A desperate team looking to quickly spark a rebuild should be more than willing to trade a potentially elite reliever, even if said arm has 5.5 years of cheap control remaining. After all, there's no position in the game that carries a higher variance, and with high velocity comes predictable breakdown.
But forget a "desperate" team. What about the Oakland A's, who are currently operating without a guiding light of any kind? They'll be rooted in Sacramento next year. Theoretically, at some point, they'll be heading to Las Vegas. Do they want to compete when they arrive on the Strip? Before then? Never? A team looking to cash in a top trade chip, presumably, has a purpose behind the splash. It's very difficult to predict whether the A's would want to reload, reload again, and get stuck on a loading screen as their ballpark is or is not built in the baking sun.
Mason Miller's emergence as baseball's best closer could be seen as an opportunity dropped from above for a team stuck in stasis mode. The A's could earn some good PR from keeping their reliever through his rise while bracing themselves for a potential fall -- but when has seeking good PR ever been their motivation?

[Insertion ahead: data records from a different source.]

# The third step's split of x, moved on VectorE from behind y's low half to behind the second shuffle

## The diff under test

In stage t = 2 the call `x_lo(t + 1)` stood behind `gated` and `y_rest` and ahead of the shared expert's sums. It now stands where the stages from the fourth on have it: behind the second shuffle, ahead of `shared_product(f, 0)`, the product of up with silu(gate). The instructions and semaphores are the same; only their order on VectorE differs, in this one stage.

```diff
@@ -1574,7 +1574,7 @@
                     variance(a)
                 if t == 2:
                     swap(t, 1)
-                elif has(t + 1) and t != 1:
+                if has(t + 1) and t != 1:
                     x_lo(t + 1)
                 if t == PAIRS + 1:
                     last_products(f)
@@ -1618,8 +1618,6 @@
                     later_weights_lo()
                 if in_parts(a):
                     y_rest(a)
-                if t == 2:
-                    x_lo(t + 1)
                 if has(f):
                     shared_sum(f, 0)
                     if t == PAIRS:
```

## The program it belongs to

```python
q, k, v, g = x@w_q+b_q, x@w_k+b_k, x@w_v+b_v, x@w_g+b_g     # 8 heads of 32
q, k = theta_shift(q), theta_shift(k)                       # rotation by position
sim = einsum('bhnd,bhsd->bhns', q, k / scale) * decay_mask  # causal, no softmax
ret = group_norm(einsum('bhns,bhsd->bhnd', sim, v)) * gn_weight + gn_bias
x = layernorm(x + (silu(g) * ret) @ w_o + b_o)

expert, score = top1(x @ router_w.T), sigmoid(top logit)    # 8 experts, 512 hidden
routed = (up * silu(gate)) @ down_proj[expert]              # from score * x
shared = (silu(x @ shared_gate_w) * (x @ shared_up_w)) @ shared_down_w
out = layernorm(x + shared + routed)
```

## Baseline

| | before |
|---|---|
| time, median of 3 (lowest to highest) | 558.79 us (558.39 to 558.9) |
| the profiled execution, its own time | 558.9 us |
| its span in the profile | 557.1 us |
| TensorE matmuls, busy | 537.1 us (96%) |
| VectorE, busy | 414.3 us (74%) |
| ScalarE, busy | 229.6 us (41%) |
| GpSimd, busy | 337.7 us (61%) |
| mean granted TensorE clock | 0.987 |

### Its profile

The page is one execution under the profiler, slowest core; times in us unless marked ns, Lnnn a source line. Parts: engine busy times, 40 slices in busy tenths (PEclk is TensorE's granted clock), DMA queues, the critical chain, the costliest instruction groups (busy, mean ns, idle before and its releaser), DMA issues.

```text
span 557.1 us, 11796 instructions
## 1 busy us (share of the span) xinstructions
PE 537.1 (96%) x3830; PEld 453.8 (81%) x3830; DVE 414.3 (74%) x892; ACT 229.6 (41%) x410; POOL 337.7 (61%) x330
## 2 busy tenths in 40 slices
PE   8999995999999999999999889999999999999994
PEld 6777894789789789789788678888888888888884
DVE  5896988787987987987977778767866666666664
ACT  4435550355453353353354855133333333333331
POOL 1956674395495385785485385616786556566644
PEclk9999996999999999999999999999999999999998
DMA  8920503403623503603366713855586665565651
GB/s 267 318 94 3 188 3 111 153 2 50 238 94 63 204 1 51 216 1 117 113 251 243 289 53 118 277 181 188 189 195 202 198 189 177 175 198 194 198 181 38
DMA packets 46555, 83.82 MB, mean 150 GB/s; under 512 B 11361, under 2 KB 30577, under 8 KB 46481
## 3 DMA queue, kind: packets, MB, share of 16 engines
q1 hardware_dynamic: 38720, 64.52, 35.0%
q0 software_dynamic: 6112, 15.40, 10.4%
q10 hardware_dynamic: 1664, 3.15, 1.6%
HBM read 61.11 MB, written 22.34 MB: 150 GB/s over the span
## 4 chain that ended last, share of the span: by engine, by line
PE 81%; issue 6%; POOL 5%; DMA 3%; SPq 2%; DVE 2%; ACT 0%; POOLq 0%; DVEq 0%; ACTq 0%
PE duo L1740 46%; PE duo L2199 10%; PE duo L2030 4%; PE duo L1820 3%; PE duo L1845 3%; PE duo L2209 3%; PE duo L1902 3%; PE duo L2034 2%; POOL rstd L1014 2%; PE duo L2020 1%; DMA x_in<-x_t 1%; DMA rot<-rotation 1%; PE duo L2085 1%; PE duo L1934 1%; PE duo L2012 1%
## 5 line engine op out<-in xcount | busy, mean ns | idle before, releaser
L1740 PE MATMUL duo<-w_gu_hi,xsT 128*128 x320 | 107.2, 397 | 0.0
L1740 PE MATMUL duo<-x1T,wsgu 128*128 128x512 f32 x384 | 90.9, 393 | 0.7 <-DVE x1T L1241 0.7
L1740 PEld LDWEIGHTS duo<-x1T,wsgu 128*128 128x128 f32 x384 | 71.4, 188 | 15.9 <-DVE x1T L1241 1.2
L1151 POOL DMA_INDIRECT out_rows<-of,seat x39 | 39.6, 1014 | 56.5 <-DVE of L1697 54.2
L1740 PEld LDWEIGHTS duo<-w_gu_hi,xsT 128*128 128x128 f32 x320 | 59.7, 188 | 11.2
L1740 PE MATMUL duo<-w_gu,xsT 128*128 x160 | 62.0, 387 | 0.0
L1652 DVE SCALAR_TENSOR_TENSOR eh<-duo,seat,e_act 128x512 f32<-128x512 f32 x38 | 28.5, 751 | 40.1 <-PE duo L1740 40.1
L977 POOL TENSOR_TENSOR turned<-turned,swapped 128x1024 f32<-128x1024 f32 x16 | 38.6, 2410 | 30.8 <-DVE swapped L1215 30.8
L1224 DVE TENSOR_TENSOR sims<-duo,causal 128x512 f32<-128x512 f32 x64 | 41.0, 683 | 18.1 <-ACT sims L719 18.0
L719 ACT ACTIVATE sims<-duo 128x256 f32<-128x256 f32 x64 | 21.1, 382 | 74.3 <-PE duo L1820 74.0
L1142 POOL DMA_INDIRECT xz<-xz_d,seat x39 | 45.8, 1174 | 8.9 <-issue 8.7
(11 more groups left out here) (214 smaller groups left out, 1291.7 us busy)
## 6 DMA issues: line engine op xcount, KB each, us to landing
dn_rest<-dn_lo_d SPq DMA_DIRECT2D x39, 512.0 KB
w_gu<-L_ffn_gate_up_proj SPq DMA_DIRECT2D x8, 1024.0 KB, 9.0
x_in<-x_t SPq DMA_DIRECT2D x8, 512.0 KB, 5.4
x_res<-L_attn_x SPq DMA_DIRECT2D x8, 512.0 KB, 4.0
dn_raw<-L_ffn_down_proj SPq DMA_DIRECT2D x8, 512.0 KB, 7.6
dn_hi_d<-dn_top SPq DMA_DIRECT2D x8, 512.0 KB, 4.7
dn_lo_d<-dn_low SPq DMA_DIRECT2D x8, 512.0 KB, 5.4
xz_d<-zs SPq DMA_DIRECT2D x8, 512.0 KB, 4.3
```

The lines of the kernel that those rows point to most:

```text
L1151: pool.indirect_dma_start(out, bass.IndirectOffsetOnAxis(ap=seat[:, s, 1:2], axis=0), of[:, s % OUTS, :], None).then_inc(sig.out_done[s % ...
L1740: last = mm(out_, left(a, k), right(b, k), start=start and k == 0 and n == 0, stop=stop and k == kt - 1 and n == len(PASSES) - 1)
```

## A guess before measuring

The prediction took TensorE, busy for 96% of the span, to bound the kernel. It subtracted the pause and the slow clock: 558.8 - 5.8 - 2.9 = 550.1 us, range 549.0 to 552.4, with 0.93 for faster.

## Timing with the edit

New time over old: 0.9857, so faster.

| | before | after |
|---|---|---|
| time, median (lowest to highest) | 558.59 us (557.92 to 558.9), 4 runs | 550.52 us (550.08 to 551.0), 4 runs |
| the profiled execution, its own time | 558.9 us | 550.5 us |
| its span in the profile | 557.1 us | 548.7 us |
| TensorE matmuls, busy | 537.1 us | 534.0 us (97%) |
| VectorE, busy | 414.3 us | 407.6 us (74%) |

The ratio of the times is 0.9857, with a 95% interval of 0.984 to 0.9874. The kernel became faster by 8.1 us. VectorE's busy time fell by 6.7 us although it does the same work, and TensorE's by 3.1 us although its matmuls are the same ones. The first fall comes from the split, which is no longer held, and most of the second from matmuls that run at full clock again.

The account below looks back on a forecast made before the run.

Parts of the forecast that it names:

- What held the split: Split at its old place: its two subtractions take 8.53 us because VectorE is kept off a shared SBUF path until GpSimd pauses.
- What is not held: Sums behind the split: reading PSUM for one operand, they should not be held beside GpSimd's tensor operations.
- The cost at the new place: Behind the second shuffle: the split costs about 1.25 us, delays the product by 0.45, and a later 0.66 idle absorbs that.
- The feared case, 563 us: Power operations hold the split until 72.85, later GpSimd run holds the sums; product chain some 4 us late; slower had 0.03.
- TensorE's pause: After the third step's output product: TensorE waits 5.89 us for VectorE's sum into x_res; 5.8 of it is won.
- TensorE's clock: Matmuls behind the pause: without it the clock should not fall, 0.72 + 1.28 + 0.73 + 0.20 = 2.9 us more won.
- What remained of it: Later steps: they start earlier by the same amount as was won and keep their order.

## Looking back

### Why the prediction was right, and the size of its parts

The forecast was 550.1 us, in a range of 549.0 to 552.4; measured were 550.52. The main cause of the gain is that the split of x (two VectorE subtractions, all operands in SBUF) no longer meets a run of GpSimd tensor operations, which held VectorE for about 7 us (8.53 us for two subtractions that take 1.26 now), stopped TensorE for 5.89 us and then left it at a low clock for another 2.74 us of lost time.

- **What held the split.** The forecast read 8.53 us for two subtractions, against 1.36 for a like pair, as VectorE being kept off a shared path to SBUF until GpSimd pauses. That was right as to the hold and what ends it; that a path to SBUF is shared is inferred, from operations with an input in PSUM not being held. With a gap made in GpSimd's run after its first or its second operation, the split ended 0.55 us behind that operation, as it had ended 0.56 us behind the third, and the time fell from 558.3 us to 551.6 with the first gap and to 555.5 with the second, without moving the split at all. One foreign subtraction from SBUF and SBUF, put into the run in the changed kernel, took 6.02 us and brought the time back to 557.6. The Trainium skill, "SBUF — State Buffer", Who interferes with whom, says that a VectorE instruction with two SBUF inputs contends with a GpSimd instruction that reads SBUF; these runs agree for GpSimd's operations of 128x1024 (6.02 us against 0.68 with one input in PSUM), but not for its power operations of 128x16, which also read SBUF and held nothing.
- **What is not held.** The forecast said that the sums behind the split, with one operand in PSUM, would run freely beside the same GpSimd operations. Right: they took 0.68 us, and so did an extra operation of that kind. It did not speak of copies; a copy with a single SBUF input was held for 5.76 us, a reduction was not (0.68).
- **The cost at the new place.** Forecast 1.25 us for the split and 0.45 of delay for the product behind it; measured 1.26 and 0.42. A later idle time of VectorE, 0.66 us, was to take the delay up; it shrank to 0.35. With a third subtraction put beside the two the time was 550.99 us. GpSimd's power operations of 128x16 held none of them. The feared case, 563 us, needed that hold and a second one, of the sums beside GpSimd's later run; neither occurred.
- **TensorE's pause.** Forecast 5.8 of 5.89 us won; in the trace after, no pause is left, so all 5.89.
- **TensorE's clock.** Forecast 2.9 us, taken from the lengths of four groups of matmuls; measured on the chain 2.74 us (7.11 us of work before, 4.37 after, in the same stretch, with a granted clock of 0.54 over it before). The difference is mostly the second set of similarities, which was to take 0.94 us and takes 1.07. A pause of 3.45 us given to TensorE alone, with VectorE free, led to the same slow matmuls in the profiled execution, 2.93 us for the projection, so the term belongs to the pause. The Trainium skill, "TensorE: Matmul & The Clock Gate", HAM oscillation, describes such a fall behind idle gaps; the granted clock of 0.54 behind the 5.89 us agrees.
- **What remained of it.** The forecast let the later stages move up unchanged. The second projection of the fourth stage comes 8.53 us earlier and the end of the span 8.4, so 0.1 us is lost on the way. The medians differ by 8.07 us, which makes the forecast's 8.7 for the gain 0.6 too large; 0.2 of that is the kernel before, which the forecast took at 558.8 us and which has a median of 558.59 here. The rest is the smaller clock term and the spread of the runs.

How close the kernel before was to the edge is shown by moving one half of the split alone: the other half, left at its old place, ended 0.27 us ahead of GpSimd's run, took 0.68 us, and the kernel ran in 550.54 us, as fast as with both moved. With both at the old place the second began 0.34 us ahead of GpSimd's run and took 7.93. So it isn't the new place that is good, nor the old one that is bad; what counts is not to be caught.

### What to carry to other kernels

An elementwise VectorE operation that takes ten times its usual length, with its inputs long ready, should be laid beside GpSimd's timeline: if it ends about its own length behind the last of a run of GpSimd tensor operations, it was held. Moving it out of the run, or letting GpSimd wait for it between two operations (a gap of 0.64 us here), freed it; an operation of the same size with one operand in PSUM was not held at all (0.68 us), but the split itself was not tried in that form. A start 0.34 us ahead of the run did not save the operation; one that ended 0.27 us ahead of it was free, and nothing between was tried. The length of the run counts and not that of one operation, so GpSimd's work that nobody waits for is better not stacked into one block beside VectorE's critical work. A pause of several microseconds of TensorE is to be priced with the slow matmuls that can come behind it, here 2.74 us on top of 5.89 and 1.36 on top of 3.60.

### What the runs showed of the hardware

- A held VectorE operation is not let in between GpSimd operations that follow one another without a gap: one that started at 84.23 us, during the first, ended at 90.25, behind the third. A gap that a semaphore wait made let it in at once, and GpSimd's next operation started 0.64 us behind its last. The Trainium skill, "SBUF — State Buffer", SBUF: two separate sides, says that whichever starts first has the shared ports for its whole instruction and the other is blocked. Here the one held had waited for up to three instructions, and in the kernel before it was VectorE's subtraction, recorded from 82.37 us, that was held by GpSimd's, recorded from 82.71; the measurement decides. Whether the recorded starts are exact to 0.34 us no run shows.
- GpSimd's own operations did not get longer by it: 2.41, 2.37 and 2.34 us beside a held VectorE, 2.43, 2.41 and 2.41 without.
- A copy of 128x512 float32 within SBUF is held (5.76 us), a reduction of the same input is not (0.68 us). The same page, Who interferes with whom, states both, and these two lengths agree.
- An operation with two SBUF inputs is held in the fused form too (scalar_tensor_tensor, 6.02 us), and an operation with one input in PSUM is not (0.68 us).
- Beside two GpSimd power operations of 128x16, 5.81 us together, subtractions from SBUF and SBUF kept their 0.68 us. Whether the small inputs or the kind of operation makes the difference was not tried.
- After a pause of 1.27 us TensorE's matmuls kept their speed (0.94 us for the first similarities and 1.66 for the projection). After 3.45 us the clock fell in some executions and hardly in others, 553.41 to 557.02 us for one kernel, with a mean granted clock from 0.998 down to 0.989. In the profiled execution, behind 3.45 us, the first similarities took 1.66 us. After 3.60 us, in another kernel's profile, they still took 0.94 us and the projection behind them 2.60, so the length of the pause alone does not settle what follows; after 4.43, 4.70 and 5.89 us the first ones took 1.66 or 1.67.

If Oakland's going to sell Miller, they'd better get a life-changing haul. Which is why Bleacher Report's proposed Yankees trade package feels light, despite featuring the Yankees' Nos. 3-5 prospects in Roderick Arias, Chase Hampton (currently injured), and Everson Pereira, whose big-league cameo was bleak in 2024.
Why would Oakland commit to a package highlighted by so much uncertainty -- especially Hampton, who's yet to appear in 2024? And, conversely, why would the Yankees sell two high-ceiling options in Arias and Hampton for a reliever, something they manufacture in spades (and something that carries an immediate injury risk, especially in this day and age)?
Why would Yankees trade three top prospects for Mason Miller? And why would the Oakland A's accept it?
Pereira for Ryan Helsley. Take it or leave it.
The 25-year-old Miller, previously a floundering starter at Gardner-Webb University, has been a revelation this season (after, yes, shaking off UCL damage in 2023). His 38 Ks and 0.655 WHIP in 18 1/3 innings prove he's been able to harness his 104 MPH cheddar effectively, staying mostly in the zone, and looking unhittable while doing it.
Whoever trades for Miller -- if the A's decide to press the panic button -- will be receiving baseball's best reliever, and will hold the rights to him for a very long time. How long he'll qualify as the game's greatest, though, remains up for debate.
The Yankees shouldn't be afraid to make any and all of the names mentioned available via trade, but they'd be better served trading less for a rental reliever who can induce whiffs, not cashing in all their trade chips on a one-inning option. The A's? There might not be a trade package big enough to really make this move make sense -- but don't count them out of inexplicably settling for less anyway.